— Problem description —
Line by line, please look for the word "PEld" in the following records, then copy each line you find it in.

— Excerpted records —
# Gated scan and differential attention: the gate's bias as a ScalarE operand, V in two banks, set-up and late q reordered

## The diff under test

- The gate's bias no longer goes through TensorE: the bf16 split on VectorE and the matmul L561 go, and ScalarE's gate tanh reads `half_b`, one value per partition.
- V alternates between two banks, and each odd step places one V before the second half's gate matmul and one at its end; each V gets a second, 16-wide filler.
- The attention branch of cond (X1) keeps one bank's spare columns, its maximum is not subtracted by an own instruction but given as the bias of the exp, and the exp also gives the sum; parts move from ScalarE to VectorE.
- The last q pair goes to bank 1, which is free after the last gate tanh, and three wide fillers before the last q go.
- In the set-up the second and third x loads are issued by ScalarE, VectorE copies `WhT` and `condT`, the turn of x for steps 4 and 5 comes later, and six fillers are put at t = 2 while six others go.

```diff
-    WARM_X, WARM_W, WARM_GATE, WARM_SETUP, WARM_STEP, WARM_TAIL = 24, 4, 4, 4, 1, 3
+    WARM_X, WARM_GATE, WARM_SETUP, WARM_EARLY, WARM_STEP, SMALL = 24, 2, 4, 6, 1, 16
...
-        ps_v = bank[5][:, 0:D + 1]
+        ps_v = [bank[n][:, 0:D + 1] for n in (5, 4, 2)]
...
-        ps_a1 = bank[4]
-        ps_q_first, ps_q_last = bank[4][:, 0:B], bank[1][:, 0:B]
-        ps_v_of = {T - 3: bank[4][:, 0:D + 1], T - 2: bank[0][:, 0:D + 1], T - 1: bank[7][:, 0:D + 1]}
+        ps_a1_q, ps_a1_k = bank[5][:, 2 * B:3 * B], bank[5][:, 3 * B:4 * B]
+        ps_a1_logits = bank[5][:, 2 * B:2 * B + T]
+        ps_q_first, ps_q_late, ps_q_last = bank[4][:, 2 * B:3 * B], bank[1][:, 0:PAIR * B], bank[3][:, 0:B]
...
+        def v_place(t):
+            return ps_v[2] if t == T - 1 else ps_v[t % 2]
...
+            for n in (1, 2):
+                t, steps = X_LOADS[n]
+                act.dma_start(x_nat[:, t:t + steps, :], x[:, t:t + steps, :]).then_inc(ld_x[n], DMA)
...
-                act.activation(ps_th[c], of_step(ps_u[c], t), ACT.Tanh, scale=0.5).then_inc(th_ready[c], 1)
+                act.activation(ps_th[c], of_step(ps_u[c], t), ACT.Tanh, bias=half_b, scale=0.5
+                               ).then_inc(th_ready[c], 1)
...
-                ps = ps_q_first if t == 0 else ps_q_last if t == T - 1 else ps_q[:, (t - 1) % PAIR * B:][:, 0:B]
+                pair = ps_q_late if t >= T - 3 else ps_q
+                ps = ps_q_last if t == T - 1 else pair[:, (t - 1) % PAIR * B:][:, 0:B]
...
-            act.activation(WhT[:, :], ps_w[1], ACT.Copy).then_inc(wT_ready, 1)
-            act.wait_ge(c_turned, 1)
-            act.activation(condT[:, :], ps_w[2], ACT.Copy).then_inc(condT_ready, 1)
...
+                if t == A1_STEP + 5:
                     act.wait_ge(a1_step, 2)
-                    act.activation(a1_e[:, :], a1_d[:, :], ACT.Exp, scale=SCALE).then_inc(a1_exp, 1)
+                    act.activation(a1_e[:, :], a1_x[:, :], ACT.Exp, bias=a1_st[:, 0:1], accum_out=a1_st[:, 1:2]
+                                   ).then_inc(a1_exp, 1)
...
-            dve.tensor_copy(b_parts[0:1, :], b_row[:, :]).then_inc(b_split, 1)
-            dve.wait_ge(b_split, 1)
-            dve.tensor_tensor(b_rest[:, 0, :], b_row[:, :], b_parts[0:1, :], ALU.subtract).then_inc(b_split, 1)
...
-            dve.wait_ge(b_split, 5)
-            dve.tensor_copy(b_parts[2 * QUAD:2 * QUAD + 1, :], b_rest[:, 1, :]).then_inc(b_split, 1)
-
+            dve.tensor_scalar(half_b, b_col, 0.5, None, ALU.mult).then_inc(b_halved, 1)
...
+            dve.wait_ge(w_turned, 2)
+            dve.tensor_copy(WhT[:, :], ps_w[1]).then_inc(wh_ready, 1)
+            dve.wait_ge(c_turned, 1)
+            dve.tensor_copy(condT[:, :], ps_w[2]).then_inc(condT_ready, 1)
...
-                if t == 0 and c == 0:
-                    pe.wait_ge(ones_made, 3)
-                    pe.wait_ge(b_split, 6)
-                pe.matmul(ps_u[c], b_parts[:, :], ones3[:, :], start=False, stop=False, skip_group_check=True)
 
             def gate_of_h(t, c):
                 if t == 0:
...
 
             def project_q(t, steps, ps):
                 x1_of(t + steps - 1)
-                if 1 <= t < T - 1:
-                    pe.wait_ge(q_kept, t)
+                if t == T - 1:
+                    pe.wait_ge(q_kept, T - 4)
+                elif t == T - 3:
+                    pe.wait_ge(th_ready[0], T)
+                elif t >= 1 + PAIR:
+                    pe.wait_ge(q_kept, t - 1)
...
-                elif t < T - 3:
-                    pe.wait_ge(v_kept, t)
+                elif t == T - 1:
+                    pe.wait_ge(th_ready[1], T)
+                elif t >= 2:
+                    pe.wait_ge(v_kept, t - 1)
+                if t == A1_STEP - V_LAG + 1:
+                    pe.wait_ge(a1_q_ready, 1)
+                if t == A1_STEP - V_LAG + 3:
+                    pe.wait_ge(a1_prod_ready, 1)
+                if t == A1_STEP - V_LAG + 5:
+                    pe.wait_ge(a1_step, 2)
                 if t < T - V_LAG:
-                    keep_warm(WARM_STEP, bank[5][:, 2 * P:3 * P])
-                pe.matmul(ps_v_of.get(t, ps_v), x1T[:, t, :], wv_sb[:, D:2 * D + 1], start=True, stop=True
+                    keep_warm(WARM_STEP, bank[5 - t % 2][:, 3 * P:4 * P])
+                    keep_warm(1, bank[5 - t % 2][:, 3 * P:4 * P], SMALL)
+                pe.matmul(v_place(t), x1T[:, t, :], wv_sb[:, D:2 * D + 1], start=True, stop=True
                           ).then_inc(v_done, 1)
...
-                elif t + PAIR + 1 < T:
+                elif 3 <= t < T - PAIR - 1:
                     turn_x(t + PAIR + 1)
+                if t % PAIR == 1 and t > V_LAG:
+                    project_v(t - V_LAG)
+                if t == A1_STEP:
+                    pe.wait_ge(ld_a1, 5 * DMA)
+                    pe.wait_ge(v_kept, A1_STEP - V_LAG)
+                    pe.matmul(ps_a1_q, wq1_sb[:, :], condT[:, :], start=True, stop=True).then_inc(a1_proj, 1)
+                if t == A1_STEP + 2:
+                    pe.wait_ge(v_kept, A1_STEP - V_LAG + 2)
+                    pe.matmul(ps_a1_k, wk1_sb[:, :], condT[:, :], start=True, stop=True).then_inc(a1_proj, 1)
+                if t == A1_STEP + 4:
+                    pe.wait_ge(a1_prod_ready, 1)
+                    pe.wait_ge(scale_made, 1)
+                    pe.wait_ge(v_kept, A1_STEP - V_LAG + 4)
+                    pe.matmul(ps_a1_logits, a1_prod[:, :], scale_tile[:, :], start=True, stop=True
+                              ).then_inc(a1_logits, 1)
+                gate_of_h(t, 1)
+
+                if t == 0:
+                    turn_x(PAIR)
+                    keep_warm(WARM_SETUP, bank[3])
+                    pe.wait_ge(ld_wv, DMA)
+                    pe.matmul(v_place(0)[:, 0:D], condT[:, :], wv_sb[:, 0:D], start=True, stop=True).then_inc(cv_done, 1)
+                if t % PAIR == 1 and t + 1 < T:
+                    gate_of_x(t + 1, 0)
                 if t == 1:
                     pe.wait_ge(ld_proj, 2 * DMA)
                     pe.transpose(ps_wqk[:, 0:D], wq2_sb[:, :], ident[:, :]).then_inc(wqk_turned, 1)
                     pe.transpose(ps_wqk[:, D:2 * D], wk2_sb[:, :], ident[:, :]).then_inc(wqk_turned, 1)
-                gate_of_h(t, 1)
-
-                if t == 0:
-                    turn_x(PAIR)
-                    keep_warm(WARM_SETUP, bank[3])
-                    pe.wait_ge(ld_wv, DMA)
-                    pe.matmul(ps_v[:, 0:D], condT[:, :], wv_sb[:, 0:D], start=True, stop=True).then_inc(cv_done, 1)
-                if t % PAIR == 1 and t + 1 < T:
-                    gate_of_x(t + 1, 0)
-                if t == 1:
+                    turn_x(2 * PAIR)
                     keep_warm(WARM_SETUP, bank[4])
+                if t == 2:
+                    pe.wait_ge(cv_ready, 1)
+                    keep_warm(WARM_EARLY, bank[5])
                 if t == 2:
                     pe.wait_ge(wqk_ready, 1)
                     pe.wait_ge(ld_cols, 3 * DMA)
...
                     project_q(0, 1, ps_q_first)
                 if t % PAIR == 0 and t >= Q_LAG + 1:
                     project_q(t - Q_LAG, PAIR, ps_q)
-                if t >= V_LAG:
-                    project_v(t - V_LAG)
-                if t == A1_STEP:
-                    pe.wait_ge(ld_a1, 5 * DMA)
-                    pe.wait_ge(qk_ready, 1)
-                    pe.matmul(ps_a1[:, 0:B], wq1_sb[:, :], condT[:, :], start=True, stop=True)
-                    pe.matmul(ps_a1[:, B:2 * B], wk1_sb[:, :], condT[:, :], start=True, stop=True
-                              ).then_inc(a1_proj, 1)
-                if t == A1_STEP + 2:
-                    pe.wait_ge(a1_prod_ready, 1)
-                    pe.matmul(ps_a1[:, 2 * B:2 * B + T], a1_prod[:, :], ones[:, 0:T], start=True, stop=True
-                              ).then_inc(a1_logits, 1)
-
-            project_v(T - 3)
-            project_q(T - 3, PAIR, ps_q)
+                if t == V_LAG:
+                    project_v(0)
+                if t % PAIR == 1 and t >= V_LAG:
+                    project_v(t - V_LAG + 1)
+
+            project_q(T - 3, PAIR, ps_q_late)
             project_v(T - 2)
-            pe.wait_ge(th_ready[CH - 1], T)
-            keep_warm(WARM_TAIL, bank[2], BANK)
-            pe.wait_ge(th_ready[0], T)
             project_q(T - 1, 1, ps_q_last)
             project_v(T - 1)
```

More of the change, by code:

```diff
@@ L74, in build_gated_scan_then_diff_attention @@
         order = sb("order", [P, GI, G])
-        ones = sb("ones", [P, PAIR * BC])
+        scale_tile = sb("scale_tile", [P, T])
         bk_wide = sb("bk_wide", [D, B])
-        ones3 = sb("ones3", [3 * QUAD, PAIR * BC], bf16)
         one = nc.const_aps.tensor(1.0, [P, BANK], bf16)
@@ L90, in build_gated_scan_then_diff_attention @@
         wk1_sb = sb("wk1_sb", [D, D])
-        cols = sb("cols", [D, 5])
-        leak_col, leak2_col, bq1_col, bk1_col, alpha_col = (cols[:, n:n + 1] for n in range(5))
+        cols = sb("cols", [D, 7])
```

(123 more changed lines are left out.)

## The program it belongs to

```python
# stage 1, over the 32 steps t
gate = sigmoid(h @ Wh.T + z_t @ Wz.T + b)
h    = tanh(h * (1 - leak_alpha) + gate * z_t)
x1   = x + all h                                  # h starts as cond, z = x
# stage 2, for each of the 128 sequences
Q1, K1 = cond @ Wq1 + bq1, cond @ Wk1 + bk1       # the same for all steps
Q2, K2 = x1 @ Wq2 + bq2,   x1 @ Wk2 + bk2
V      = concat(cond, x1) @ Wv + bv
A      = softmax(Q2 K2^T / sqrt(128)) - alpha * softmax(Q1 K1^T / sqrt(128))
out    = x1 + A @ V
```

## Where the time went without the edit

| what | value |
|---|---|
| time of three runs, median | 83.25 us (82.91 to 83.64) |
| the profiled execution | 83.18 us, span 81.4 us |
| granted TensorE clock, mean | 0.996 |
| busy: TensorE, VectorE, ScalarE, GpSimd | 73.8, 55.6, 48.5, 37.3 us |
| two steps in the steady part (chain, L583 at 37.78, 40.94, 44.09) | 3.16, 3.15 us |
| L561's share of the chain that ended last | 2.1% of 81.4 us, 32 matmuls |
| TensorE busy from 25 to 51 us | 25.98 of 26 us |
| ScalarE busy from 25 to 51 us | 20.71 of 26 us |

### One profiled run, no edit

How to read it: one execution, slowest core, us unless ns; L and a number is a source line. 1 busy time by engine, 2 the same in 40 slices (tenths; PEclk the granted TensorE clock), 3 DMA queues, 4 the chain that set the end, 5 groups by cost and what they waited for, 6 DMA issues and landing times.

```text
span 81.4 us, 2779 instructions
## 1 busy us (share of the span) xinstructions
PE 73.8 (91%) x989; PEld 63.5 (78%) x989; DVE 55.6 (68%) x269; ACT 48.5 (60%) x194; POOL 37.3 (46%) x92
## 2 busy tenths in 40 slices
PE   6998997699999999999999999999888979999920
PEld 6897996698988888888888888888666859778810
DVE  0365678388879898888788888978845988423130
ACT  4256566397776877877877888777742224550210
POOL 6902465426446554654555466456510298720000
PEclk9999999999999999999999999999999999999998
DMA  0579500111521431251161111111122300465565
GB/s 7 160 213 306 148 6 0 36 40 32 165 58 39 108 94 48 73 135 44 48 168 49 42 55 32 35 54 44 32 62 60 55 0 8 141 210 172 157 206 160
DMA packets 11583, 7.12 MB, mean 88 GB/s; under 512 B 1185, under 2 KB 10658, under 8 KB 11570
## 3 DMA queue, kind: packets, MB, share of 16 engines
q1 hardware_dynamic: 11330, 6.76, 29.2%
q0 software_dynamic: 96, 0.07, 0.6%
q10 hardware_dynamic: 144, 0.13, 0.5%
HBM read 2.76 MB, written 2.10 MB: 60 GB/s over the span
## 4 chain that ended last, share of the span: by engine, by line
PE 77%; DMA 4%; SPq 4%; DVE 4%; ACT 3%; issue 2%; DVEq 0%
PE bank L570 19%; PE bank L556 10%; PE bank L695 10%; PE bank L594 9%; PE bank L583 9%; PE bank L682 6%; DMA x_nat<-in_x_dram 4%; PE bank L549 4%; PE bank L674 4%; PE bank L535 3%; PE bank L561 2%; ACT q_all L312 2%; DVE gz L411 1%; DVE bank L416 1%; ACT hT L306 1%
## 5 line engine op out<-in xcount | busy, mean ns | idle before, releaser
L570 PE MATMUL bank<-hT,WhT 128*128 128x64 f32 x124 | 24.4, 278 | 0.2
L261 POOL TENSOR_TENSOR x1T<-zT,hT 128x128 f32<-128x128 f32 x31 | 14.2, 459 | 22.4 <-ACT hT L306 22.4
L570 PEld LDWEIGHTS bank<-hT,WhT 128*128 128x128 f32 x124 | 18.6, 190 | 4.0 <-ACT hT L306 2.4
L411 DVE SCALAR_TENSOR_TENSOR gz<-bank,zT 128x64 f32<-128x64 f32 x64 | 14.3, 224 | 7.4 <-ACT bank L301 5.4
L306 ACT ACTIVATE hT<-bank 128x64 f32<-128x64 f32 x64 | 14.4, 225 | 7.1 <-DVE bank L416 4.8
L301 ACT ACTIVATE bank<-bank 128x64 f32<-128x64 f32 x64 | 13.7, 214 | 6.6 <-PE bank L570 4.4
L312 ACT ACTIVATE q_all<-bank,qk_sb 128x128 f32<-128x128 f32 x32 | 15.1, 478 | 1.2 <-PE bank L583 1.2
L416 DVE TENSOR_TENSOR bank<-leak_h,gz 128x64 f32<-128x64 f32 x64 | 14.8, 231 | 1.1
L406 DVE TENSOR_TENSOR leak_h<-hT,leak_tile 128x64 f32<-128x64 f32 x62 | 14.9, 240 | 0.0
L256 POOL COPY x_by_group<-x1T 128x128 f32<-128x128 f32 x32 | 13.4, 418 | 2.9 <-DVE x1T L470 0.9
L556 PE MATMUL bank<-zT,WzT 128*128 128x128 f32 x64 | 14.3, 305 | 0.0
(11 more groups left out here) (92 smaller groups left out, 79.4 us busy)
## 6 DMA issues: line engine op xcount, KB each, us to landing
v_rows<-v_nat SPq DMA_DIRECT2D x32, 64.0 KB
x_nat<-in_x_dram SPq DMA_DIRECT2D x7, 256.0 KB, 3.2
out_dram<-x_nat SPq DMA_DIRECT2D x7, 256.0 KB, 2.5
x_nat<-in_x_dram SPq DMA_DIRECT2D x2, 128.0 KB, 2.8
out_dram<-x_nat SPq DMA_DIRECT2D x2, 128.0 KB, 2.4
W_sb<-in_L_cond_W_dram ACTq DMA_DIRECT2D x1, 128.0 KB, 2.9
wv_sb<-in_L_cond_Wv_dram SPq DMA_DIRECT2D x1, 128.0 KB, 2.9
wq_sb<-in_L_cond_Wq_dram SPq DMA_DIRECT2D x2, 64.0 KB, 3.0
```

— Solved exercise —
PE 73.8 (91%) x989; PEld 63.5 (78%) x989; DVE 55.6 (68%) x269; ACT 48.5 (60%) x194; POOL 37.3 (46%) x92
PEld 6897996698988888888888888888666859778810
L570 PEld LDWEIGHTS bank<-hT,WhT 128*128 128x128 f32 x124 | 18.6, 190 | 4.0 <-ACT hT L306 2.4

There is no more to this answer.